January 2, 2022

The Year in Review, December 17

This was billed as “an immersive spoken word event” (I was afraid I’d have to wear a bathing suit but I knew there was no swimming pool at The Linda) “where we will look back at 2021 AND look ahead at what we planned for 2022,” the “we” being our own Albanypoets. In fact, this event was held at The Linda, the WAMC theater on Central Ave. in Albany where in past years Albanypoets had organized many spoken word events, & indeed it was a looking back & a looking ahead. It seems fitting now to be posting this in the first days of the New Year.

There were 8 local poets performing, well-known to one degree or another to the larger poetic community. Peter Hughes, General Manager of The Linda introduced Thom Francis, el presidente of Albanypoets, who was the MC & was one of the performing poets. 

First up to the mic was James Duncan, with poems from/about a variety of places, from Albany, to the NYC “Skyway, to East Greenbush (“Jaws of Memory”).

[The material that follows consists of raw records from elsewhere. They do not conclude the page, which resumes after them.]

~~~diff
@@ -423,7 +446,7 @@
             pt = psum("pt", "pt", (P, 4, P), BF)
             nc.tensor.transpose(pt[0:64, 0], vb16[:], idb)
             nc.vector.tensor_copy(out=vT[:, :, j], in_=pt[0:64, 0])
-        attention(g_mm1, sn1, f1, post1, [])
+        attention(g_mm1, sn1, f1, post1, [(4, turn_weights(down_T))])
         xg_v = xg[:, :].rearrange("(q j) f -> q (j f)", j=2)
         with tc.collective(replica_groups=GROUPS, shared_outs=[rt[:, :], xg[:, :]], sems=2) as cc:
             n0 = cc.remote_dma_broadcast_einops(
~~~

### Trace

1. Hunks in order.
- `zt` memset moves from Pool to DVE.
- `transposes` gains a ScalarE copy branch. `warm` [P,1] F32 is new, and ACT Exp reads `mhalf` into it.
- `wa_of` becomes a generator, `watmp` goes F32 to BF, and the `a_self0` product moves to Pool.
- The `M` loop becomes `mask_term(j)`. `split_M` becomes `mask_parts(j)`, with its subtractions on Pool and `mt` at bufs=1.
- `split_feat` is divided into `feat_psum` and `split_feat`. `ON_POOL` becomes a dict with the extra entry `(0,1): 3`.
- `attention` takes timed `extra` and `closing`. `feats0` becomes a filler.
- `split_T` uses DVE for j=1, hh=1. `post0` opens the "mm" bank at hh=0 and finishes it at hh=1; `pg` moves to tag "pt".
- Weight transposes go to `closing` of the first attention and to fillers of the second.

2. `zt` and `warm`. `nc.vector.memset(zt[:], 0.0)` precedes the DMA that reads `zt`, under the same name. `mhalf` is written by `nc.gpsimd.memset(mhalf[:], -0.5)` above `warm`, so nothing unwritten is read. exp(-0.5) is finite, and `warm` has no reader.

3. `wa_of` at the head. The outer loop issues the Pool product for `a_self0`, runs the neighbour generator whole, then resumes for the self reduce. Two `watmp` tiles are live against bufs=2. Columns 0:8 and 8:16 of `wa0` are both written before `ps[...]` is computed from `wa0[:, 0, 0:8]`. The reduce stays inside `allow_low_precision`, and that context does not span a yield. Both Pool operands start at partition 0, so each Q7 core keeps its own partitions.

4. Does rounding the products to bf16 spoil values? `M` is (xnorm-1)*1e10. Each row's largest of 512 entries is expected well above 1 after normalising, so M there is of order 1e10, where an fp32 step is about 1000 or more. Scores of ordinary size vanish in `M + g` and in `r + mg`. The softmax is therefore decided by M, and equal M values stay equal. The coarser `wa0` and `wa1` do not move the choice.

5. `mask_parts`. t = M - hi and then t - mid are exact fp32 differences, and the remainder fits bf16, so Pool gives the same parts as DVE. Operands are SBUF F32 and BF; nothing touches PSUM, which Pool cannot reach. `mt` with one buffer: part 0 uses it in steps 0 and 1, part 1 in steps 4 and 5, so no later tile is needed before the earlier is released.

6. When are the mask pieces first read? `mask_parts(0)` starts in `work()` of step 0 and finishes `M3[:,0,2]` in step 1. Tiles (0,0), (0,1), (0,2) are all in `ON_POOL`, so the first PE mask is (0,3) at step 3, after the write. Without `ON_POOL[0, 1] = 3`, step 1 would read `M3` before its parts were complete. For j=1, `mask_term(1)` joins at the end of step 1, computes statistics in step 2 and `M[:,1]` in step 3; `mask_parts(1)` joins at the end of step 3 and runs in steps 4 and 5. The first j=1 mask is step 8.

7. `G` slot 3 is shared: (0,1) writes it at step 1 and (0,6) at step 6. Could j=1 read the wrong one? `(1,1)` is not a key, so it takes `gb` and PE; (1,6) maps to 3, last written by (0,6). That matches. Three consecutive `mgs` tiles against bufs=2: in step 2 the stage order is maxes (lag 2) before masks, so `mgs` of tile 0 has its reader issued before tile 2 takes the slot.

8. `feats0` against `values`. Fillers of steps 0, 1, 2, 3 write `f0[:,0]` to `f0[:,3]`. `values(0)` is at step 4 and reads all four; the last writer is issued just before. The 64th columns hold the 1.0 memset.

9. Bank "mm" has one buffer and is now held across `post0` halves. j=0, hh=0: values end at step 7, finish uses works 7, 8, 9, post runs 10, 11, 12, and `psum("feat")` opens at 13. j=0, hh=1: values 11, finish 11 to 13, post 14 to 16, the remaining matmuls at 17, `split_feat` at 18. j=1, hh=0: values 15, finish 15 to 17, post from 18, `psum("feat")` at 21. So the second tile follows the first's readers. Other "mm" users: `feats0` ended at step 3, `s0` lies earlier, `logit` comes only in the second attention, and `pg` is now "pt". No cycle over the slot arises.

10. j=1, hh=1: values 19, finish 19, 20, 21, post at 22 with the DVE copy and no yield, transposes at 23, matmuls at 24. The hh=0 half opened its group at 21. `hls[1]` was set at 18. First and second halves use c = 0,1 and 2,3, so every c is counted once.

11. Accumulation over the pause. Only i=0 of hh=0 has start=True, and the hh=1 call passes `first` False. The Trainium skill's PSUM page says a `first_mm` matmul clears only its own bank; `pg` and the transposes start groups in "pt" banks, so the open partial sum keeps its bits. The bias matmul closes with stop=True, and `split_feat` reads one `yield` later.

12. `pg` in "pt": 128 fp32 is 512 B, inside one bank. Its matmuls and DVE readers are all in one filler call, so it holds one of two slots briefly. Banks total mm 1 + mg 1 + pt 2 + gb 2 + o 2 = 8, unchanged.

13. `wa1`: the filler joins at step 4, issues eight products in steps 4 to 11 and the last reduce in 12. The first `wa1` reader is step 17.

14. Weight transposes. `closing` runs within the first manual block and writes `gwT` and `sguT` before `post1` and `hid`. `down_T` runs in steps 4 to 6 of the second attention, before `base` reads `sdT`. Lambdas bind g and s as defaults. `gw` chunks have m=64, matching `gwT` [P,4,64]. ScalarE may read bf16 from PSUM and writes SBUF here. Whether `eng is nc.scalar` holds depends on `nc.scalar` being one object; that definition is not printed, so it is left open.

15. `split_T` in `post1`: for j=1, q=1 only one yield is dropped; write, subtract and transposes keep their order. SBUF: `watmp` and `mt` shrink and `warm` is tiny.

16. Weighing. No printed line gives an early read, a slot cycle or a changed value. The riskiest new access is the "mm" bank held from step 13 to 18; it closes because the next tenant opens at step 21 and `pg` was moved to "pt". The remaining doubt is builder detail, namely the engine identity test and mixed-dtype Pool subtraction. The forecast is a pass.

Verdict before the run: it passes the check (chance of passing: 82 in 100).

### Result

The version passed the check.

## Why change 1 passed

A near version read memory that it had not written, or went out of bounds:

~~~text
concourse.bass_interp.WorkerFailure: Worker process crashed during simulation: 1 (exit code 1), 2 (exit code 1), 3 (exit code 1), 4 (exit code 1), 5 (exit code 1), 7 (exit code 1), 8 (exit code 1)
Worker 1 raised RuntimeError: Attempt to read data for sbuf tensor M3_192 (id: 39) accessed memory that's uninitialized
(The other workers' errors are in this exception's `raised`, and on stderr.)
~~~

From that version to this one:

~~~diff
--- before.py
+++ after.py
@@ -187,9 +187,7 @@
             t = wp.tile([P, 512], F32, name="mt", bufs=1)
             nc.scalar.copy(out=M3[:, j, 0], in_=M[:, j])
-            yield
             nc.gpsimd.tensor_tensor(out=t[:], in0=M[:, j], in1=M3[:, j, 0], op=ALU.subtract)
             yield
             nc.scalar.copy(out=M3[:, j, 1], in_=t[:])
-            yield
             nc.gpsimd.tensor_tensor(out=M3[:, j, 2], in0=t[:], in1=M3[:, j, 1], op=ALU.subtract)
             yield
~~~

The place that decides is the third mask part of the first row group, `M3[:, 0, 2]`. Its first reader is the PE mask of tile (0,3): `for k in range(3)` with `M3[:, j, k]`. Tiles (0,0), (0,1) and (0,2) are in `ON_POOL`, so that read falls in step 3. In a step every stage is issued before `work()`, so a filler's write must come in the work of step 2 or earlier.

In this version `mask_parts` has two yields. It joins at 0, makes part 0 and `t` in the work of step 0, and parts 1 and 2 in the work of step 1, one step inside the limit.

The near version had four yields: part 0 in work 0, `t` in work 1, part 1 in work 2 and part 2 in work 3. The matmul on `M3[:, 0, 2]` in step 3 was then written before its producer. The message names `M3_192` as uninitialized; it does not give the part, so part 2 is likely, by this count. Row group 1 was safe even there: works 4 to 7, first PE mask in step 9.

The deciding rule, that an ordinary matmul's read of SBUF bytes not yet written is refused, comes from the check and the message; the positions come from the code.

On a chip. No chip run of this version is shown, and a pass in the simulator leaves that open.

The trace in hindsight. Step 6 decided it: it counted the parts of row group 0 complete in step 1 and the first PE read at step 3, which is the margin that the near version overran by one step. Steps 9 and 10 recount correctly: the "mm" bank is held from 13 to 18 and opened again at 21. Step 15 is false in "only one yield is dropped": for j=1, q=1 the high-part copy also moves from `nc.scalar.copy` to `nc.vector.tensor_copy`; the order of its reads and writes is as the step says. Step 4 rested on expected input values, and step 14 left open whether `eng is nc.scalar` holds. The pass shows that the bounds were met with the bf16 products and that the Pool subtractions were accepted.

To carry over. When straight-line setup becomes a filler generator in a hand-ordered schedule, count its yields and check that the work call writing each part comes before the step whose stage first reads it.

He read (“A Splinter”) about finding a copy of Carl Sandburg’s Harvest Poems in a 2nd hand bookstore in Columbia County; you can find James’ accounts of his visits to bookstores far & near on the AlbanyPoets.com website. His poem “Who Lives Here?” was about where he lives now on Pine Ave. (either South Pine or North Pine), in close proximity to other readers here tonight & audience members. His reading also introduced the night’s multi-media aspect of videos playing behind the readers, shots of local areas, or other places such as NYC that we, the audience, recognized.

Next up was one of my favorite poets who also happens to be local, Rebecca Schumejda, who read only one, long piece, “Advance Directions,” from a book in-progress, but what a moving, intense  experience, looking back into the almost-gone past year. Mixing pandemic rules with images of cancer treatments of her dying mother & husband, with tough images of suffering & death, it was an incredibly brave & tender poem of grief. Like most poets you can find her wonderful poetry books on Amazon.

Matthew Klane
, in contrast to Rebecca, read many little poems & he read them from a stack of little pieces of paper held in the palm of his hand. Most, if not all, had titles but if I tried to write all the titles down I would’ve missed the poems. They are satirical political, sociological analysis/critiques of pop culture & news, stories. They are quirky, often humorous & full of the word-play of a natural-born punster. He also seemed to enjoy the video playing behind him, checking to see where he was at.

The vice-President (emphasis on “vice”) of AlbanyPoets, Mary Panza, is a long-term veteran of the poetry wars in Albany, one-time bartender, current massage therapist & Mom. She read a mix of new stuff & some welcome old favorites, beginning with a COVID word-play on forms & numbers, “The Dyslexic Pandemic.” She is proud of having survived South Troy, & read a memoir of sitting on the stoop “Parked Cars,” another on a string of memories from the ’80s addressed to her daughter. She read in her barefeet as she was in the poem “Muscle Memories,” & the poem “Those Black & White Photos” was nostalgia for a more recent time.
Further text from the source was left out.